É por isso que consideramos que a imagem-documento constitui a secundidade do tempo, operando de modo diverso ao representativo da imagem-movimento, através das imagens de fabulação. Como já assinalamos, Deleuze (2007, p. 161) afirma que “é uma potência do falso que substitui e destrona a forma do verdadeiro” e que só pode ser encontrada na imagem-cristal. Por esta razão é que concluímos que a imagem-documento constitui um tipo de imagem-cristal, que possui como um dos aspectos principais a (figura da) fabulação de seus personagens, que se tornam outros ao se inventarem e se tornarem falsos, a partir do momento em que se põem a ficcionar suas próprias realidades.

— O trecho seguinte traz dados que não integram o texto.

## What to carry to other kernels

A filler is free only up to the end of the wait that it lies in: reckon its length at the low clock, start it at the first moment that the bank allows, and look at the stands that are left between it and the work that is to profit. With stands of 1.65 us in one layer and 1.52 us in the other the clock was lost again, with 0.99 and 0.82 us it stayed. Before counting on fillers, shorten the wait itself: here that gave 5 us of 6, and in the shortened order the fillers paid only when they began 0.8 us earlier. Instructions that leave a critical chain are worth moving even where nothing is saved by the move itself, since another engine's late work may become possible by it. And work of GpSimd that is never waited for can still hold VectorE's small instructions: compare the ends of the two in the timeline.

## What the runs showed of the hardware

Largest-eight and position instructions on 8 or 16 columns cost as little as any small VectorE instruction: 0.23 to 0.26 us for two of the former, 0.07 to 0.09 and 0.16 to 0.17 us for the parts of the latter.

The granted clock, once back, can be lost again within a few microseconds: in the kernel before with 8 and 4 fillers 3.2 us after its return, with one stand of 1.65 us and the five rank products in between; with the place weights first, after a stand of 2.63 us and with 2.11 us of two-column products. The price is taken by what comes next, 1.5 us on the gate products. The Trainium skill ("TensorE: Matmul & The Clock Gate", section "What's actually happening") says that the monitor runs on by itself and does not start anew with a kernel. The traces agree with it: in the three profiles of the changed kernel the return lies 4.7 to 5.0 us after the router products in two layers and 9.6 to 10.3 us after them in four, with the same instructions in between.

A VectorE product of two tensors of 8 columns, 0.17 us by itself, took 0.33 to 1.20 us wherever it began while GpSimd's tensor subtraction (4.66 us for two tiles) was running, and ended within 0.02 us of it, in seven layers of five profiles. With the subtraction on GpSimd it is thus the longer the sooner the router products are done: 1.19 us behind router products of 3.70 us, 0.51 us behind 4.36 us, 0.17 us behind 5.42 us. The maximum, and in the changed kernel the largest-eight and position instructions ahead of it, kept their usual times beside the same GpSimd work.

O comerciante verídico se dissolve quando o personagem inventa-se generoso, diluindo todo o modelo de verdade que cerca a narrativa orgânica do documentário. O gesto ingênuo do agricultor ao vender o açaí também denota uma invenção de seu personagem. “São justamente essas potências do falso que são capazes de questionar o modelo formal da verdade e colocar o cinema num ponto de inflexão: não mais de representação, mas criação” (SILVA, 2011, p. 06).

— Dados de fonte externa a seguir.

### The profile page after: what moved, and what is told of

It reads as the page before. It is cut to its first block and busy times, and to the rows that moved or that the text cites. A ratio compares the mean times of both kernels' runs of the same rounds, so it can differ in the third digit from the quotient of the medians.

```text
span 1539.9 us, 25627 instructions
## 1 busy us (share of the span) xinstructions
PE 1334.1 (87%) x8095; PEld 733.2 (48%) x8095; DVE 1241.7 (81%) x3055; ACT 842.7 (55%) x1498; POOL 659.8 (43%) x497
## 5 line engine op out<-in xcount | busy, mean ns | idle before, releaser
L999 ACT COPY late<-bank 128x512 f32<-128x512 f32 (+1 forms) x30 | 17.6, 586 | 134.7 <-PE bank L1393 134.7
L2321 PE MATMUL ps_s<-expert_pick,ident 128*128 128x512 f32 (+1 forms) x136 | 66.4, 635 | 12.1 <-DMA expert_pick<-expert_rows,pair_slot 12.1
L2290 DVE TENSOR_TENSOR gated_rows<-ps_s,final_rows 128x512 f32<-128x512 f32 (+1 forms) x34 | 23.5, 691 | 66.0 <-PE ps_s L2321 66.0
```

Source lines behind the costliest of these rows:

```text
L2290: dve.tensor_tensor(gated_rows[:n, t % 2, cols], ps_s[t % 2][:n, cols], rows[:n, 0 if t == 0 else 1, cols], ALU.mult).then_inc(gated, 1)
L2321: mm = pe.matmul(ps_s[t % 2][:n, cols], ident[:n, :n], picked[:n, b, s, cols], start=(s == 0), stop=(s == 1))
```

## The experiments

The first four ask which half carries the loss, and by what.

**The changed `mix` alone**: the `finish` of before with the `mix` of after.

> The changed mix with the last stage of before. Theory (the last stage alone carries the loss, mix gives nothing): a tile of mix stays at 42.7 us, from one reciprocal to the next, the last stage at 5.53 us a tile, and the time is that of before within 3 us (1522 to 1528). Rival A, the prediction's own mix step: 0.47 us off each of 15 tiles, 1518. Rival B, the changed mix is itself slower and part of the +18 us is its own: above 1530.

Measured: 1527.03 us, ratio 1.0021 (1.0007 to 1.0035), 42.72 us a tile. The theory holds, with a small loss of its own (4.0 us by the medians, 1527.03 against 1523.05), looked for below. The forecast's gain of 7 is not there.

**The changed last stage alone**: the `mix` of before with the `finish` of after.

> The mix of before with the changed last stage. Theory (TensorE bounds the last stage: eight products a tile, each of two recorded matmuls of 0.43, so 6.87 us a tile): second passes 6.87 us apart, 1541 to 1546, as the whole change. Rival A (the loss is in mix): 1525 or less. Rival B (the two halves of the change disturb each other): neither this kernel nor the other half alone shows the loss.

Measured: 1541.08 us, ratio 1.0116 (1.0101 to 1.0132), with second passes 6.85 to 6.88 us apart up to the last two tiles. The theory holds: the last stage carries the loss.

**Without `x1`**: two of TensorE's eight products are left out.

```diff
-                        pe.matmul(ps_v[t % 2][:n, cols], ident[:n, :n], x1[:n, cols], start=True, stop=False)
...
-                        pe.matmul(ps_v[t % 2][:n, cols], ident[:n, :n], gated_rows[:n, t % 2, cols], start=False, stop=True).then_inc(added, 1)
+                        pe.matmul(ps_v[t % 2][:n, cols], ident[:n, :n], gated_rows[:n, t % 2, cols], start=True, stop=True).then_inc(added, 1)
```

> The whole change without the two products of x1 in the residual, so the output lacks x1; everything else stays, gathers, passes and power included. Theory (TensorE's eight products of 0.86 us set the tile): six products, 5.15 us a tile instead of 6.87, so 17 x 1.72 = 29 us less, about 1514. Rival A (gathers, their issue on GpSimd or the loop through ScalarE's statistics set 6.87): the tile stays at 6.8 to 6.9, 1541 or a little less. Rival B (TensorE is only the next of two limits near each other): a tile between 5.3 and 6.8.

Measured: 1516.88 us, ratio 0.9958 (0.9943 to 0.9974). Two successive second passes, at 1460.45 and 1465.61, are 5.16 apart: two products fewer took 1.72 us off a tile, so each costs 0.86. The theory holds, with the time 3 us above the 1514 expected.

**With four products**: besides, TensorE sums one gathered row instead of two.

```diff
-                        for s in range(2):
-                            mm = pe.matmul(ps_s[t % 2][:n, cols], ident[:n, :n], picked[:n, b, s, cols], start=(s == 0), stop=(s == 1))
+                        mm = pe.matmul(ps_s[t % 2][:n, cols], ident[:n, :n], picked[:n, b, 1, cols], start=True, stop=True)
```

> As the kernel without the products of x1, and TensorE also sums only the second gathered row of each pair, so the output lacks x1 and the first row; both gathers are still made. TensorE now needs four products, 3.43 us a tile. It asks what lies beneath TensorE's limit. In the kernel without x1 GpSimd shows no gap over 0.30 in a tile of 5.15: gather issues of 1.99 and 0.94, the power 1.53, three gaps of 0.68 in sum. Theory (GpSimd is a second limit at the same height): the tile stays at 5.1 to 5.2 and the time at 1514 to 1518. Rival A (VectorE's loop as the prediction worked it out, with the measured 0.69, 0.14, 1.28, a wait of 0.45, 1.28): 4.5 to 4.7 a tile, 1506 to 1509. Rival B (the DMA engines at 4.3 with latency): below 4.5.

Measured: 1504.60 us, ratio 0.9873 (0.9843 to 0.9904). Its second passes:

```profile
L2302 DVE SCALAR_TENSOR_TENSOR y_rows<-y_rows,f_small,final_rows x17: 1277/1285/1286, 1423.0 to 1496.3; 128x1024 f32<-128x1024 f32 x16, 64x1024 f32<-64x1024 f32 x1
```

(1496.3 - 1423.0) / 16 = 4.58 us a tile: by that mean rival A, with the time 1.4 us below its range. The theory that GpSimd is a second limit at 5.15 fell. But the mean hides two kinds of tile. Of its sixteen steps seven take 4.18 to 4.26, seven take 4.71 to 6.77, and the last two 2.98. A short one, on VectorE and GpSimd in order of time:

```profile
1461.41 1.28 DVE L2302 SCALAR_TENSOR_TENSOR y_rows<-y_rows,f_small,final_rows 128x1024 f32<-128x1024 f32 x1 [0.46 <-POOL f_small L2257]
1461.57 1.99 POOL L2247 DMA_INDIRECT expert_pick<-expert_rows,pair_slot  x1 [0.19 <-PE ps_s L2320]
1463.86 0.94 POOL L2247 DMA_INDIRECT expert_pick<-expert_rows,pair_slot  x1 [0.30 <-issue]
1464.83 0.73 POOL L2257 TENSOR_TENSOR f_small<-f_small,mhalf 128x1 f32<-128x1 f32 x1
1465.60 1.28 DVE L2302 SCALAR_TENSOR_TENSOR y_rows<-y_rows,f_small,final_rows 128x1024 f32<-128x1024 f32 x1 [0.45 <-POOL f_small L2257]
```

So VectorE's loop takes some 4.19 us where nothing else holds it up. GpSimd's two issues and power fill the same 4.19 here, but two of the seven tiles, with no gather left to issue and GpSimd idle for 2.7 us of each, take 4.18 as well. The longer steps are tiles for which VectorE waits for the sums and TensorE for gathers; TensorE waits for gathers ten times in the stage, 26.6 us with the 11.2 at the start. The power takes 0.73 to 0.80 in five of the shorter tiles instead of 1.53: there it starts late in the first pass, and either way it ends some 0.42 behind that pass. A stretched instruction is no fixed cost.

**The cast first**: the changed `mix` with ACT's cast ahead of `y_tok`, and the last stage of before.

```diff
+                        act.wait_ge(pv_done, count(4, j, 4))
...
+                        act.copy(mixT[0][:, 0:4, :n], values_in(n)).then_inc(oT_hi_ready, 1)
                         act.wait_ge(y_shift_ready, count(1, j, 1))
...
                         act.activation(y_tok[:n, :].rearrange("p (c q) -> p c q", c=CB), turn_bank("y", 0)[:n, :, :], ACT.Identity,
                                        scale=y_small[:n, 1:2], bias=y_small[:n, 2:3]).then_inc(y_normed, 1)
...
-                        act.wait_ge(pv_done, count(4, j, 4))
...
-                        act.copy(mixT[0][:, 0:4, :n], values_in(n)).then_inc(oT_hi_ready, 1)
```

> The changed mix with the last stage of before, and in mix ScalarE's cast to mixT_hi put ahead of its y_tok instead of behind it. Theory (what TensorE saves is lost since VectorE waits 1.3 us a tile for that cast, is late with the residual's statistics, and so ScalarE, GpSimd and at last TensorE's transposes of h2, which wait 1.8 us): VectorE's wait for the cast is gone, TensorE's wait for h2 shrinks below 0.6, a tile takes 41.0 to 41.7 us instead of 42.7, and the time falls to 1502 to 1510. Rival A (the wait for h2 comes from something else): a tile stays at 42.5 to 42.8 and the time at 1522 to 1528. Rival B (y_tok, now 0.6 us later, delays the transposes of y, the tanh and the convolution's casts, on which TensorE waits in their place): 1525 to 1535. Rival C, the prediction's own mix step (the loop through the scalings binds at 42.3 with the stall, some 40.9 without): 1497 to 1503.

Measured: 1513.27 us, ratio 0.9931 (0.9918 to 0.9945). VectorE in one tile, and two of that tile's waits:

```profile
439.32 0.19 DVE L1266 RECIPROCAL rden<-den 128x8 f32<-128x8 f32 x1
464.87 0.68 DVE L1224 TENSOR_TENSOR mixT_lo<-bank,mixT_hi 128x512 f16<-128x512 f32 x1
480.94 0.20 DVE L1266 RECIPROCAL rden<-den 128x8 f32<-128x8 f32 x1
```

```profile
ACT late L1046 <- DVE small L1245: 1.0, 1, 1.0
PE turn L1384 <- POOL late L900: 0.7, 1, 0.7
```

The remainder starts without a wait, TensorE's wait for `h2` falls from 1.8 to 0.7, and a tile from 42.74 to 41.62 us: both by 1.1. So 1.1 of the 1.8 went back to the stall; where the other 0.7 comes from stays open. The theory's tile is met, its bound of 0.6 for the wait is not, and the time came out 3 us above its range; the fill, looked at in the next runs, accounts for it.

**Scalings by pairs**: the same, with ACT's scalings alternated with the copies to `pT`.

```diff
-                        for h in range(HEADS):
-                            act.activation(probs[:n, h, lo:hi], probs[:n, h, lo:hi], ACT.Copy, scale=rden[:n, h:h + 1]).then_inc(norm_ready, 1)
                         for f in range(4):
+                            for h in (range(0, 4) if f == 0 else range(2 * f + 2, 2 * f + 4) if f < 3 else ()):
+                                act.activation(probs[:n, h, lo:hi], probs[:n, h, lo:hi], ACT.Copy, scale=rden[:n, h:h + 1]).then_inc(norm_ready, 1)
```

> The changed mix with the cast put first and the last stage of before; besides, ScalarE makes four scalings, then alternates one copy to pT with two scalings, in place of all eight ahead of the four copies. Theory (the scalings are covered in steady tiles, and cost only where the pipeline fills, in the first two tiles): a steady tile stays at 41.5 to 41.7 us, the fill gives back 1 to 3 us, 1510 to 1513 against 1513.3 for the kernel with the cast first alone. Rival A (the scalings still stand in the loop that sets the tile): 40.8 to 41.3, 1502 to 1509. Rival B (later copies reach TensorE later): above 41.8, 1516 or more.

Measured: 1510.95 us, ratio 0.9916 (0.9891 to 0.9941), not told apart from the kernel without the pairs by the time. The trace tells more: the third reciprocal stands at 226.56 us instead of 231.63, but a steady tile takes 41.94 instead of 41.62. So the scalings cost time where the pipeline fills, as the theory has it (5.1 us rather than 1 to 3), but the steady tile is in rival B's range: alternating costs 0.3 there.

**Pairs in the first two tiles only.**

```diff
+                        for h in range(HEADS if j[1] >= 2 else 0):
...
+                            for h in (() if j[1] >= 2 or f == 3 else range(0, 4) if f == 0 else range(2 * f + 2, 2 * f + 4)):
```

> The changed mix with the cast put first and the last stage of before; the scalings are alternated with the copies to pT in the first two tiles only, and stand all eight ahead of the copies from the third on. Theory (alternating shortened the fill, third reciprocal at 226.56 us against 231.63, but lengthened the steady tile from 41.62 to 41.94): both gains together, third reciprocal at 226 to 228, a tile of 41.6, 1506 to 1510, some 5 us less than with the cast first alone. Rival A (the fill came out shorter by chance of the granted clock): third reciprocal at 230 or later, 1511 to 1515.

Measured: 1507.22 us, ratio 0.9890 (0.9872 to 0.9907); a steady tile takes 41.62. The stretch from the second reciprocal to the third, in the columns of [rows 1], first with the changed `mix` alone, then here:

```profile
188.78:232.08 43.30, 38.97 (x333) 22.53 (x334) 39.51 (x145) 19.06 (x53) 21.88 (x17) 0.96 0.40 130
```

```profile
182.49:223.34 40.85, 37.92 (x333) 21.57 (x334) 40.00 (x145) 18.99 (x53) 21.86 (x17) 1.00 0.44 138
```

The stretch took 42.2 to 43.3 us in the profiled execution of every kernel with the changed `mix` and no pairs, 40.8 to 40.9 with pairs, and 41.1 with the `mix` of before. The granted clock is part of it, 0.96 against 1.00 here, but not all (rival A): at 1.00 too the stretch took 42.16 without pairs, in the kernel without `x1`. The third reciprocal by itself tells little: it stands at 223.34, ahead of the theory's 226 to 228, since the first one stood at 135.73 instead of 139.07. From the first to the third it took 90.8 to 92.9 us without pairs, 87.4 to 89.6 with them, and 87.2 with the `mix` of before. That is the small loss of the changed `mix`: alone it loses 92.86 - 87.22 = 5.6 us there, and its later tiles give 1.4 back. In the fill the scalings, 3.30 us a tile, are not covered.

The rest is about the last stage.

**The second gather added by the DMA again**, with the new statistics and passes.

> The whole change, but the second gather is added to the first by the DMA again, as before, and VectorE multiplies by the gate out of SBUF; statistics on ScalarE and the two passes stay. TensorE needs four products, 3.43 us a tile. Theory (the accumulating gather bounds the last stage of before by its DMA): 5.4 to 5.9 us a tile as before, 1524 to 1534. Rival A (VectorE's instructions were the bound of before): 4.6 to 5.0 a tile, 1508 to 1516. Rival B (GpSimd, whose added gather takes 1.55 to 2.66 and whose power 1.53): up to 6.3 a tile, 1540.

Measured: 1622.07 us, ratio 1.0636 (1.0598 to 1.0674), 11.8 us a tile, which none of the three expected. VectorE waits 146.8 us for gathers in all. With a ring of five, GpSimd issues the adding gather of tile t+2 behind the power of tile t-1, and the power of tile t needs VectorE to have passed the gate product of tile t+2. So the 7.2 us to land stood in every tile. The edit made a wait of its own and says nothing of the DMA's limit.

Deleuze (2007, p. 164) pondera que “a potência do falso só existe sob o aspecto de uma série de potências, que estão sempre se remetendo e penetrando umas às outras”. É nesse sentido que a imagem-documento é caracterizada por apresentar o tempo em série, nas séries de potências, onde o antes e o depois se encontram em um só devir, no devir do próprio personagem real que é inseparável de um antes e de um depois.